* **Your assignment**
Of all the lines below, output only those starting at the one with "5. Removed DVE" and ending at the one with "7. Pool gate.", both ends included, exactly as written.

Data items
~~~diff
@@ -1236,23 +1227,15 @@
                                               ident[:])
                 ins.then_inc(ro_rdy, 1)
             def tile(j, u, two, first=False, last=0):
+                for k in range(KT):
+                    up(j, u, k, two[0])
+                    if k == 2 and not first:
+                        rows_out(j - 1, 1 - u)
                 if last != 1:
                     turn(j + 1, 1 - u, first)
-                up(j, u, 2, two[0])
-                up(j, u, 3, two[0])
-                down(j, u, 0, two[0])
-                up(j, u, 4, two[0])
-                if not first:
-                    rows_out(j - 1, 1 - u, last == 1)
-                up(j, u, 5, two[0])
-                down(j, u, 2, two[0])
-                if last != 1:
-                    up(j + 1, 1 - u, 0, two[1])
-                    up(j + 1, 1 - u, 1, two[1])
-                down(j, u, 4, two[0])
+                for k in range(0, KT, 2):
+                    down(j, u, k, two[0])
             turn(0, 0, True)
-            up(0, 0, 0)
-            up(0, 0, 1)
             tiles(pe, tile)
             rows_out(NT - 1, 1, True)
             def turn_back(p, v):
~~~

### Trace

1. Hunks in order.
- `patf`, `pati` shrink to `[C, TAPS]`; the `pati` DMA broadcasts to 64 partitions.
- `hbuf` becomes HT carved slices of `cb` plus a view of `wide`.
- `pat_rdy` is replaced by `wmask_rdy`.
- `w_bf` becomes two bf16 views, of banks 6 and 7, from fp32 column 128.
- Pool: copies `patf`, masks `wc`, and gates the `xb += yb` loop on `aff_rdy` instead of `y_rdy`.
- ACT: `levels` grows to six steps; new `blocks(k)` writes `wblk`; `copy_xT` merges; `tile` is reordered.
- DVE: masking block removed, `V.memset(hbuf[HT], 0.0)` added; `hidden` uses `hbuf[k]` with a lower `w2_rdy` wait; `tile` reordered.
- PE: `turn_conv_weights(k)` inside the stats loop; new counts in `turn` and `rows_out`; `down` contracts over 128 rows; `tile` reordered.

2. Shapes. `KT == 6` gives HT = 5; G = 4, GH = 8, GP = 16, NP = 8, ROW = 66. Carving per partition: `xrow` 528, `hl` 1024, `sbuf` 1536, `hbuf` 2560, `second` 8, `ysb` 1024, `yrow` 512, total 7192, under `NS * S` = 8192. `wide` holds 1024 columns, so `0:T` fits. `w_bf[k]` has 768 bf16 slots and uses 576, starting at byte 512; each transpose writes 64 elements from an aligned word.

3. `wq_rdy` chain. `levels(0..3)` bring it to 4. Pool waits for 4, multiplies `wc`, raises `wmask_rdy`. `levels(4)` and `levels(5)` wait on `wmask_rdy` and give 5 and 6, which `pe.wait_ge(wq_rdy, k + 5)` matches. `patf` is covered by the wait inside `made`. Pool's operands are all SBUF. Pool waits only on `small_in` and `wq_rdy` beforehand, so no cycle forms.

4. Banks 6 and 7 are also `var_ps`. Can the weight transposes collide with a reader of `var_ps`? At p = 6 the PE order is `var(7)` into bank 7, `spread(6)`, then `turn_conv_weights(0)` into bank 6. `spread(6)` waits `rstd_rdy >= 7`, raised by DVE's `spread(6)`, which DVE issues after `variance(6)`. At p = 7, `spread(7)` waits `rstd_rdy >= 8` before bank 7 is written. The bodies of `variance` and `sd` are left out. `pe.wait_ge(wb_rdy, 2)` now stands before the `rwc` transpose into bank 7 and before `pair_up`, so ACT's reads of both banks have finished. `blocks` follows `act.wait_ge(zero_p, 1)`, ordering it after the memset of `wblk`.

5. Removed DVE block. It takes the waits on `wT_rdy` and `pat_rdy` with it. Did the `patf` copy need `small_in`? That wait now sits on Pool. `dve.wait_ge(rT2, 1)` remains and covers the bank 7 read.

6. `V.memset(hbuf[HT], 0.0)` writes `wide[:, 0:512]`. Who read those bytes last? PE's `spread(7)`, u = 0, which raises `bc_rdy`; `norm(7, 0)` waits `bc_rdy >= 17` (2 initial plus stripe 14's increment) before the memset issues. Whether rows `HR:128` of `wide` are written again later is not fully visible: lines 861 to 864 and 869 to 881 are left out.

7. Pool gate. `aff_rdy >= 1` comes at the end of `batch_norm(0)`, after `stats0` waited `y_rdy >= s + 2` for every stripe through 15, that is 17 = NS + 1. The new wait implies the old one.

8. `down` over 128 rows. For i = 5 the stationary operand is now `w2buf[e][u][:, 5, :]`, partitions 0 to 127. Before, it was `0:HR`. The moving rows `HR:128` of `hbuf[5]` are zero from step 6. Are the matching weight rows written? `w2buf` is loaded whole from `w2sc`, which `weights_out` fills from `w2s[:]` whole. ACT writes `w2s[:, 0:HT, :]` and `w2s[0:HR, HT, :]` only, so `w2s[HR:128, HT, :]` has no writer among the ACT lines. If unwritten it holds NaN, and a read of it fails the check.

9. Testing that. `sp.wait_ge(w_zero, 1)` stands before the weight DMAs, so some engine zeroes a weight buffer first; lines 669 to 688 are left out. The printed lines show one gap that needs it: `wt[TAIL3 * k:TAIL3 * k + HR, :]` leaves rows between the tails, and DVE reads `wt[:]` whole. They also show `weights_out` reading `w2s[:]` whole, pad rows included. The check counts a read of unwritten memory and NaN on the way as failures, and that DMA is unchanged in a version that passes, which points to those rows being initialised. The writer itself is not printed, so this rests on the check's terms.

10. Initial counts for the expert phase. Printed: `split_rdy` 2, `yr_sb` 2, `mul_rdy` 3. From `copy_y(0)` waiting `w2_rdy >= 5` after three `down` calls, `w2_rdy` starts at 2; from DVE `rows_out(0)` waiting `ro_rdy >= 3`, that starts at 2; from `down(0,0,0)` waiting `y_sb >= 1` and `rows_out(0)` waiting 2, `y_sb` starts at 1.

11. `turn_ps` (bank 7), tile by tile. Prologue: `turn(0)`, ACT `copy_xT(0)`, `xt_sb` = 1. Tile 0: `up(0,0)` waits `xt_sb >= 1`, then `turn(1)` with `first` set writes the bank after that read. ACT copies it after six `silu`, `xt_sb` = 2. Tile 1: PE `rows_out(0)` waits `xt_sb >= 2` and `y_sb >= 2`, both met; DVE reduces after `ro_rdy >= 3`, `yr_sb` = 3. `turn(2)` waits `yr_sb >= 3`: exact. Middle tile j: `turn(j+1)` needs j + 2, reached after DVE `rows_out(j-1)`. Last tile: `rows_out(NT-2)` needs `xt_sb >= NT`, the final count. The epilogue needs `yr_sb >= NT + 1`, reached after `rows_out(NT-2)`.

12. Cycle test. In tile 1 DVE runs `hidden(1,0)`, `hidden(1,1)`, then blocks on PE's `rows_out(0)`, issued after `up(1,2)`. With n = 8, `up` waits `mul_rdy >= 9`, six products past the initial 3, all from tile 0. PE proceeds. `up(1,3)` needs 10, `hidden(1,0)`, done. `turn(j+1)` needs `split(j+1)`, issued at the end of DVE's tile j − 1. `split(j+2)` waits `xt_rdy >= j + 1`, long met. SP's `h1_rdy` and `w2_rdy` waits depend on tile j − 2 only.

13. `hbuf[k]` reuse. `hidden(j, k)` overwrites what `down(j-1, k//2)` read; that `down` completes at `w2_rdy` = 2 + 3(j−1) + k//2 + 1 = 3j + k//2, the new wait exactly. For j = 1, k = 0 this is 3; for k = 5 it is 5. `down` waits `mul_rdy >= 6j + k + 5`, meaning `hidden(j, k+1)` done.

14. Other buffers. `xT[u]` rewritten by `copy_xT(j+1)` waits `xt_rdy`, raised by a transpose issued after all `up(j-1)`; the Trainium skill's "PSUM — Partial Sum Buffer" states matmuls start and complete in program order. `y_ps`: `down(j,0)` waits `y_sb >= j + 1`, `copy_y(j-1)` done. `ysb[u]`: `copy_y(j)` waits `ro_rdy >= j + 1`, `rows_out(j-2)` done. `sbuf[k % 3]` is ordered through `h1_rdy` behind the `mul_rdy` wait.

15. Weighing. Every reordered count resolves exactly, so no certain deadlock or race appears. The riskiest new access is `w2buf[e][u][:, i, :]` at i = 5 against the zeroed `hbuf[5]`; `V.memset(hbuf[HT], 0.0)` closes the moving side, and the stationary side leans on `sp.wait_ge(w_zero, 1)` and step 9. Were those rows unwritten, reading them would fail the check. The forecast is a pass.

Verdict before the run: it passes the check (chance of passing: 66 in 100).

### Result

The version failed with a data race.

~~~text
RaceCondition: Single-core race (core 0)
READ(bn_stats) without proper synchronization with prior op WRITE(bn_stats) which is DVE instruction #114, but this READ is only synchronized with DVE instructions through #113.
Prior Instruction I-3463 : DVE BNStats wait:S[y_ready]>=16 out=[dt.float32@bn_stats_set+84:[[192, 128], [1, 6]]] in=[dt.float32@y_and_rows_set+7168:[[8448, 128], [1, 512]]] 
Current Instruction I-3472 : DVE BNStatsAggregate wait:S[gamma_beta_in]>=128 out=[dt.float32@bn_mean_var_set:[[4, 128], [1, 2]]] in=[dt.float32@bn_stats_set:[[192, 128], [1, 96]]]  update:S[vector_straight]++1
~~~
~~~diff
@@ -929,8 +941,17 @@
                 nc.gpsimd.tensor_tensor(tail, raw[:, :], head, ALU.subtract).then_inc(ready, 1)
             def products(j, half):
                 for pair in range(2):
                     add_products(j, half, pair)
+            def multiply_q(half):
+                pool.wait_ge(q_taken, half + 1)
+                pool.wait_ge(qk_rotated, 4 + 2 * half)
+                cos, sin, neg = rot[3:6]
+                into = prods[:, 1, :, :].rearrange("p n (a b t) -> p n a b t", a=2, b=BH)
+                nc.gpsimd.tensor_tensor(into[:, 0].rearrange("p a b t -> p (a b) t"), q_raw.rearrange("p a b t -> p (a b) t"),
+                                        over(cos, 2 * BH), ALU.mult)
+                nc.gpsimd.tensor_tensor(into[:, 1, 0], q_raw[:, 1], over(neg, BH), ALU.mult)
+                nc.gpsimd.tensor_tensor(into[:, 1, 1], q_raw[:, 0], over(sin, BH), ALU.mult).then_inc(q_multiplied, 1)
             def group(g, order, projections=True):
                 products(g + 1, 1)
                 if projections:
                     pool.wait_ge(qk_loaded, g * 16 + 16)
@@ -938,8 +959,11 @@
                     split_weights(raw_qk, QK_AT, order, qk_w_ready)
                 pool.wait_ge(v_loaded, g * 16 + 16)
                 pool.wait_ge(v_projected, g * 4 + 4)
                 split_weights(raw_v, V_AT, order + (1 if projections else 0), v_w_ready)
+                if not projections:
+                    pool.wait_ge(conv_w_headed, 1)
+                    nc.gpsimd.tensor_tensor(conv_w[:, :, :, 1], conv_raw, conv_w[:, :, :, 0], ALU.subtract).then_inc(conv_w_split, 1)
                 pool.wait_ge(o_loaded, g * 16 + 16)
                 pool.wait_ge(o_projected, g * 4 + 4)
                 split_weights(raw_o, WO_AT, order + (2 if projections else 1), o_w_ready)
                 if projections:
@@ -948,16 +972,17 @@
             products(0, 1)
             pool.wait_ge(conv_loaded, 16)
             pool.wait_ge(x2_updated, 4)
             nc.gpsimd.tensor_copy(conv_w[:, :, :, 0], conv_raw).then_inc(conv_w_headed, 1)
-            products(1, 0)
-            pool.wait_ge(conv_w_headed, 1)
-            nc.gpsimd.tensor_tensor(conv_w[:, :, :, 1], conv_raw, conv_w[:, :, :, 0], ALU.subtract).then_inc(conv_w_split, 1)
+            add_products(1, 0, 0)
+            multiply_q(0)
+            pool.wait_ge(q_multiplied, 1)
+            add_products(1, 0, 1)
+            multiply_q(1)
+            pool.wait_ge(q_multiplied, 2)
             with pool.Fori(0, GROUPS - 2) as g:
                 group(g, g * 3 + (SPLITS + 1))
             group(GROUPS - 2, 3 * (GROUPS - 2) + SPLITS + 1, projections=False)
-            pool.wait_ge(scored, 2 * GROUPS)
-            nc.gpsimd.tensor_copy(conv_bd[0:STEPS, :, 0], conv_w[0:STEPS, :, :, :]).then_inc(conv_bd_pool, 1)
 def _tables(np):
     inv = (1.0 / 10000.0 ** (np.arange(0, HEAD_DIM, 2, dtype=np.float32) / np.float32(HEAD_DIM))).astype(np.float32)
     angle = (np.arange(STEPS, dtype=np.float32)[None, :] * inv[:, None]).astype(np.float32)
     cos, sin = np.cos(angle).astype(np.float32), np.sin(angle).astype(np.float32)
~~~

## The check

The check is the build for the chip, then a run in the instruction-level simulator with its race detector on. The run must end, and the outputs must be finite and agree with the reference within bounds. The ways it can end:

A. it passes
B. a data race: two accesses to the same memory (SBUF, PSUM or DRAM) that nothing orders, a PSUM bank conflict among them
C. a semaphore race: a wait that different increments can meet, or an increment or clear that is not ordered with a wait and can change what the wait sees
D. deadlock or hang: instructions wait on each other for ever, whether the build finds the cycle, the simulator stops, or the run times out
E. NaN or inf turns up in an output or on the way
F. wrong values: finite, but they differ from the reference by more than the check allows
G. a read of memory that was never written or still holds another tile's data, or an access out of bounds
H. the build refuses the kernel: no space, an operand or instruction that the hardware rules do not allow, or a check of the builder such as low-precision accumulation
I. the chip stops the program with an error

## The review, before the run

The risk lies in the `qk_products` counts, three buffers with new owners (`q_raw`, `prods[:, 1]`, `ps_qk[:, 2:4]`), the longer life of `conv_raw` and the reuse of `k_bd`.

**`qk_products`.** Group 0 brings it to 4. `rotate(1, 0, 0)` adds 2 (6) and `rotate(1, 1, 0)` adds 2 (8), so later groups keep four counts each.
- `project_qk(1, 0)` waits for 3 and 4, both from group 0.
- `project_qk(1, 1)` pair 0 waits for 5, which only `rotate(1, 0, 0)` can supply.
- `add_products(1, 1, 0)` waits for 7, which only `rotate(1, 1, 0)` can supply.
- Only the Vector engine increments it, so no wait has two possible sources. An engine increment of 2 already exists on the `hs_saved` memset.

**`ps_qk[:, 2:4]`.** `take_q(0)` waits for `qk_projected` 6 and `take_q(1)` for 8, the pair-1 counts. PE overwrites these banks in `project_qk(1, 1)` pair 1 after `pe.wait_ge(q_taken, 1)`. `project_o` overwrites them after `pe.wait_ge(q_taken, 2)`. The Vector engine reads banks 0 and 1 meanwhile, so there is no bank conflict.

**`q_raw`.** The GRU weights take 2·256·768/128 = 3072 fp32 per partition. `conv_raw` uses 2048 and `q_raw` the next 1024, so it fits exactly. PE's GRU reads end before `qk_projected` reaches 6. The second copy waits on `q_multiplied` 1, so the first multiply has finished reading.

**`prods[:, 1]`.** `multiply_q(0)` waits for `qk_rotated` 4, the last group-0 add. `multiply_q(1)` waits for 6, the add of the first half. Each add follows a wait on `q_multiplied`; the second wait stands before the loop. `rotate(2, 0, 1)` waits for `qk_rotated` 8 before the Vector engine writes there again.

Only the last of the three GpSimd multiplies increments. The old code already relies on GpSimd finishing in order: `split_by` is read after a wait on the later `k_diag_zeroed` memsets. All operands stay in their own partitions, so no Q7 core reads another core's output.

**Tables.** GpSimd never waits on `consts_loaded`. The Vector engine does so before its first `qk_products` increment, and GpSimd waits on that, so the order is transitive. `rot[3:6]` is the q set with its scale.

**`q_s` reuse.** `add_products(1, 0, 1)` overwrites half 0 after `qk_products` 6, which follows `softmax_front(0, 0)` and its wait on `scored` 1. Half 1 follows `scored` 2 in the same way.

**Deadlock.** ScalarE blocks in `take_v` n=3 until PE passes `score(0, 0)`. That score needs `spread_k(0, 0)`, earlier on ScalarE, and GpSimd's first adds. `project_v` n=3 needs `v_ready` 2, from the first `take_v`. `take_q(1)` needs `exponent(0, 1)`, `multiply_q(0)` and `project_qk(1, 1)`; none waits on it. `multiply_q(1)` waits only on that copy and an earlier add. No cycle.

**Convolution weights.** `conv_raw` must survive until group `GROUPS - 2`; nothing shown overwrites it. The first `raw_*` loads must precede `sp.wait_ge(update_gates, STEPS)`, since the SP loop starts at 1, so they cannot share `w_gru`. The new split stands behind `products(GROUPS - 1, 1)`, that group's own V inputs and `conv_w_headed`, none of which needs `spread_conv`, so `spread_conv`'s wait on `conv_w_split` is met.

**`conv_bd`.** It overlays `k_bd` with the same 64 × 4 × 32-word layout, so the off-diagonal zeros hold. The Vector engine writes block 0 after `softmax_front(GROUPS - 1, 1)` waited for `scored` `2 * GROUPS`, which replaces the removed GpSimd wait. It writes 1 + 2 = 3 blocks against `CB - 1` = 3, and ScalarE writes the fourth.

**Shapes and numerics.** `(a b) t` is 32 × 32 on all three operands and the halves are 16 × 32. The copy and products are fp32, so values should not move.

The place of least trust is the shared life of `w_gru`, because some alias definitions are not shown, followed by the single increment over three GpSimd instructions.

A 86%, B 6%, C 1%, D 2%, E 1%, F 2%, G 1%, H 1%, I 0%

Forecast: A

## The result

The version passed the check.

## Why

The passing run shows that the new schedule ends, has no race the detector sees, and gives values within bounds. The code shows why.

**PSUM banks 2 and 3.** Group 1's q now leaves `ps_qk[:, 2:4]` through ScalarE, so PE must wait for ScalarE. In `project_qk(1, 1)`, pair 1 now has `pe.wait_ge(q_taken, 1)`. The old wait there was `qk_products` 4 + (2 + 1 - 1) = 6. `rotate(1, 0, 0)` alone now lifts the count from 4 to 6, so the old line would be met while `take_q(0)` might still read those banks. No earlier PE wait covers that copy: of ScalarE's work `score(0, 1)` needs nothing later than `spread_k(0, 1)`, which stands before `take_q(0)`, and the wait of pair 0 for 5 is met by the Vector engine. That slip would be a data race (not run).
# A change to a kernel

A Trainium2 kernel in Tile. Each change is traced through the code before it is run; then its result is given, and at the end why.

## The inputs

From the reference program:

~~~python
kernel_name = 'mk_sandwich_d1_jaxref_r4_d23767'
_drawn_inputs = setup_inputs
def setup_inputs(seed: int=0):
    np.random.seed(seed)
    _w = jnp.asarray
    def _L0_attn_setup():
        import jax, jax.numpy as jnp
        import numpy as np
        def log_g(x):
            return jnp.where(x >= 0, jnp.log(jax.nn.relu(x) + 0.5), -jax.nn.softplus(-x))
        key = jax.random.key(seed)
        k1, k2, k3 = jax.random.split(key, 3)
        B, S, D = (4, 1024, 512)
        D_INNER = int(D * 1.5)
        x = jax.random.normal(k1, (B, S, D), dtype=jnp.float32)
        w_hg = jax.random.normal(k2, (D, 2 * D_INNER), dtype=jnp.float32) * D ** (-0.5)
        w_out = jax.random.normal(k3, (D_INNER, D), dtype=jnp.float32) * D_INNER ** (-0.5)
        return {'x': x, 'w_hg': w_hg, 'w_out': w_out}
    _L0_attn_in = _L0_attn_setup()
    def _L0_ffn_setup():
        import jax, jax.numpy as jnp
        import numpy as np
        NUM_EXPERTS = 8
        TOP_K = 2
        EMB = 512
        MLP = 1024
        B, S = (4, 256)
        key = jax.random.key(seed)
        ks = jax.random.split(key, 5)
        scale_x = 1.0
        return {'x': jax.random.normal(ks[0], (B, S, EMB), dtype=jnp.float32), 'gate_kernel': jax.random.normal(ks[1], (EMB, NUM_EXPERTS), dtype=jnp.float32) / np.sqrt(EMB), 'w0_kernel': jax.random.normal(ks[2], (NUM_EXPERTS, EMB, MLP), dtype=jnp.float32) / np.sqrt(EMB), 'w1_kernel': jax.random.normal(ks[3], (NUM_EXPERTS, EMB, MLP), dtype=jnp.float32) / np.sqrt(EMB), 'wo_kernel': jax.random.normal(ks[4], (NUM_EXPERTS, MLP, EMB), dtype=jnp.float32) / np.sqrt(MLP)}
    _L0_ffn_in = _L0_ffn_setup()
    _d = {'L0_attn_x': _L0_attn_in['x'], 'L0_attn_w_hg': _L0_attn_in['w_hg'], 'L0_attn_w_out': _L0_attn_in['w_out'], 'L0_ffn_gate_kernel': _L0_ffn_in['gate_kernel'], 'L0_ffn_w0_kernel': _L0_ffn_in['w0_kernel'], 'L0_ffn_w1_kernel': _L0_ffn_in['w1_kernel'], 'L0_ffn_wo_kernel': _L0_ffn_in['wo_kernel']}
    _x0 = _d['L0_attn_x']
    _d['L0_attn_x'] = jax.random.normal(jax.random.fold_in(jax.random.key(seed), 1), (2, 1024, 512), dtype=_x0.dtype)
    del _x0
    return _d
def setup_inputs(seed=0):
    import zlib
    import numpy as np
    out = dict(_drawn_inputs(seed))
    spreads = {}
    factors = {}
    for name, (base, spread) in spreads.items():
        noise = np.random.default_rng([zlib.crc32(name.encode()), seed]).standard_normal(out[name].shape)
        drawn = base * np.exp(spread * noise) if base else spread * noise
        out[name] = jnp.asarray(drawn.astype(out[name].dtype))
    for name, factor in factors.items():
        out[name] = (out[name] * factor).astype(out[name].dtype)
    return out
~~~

* **Reply to the exercise**
5. Removed DVE block. It takes the waits on `wT_rdy` and `pat_rdy` with it. Did the `patf` copy need `small_in`? That wait now sits on Pool. `dve.wait_ge(rT2, 1)` remains and covers the bank 7 read.

6. `V.memset(hbuf[HT], 0.0)` writes `wide[:, 0:512]`. Who read those bytes last? PE's `spread(7)`, u = 0, which raises `bc_rdy`; `norm(7, 0)` waits `bc_rdy >= 17` (2 initial plus stripe 14's increment) before the memset issues. Whether rows `HR:128` of `wide` are written again later is not fully visible: lines 861 to 864 and 869 to 881 are left out.

7. Pool gate. `aff_rdy >= 1` comes at the end of `batch_norm(0)`, after `stats0` waited `y_rdy >= s + 2` for every stripe through 15, that is 17 = NS + 1. The new wait implies the old one.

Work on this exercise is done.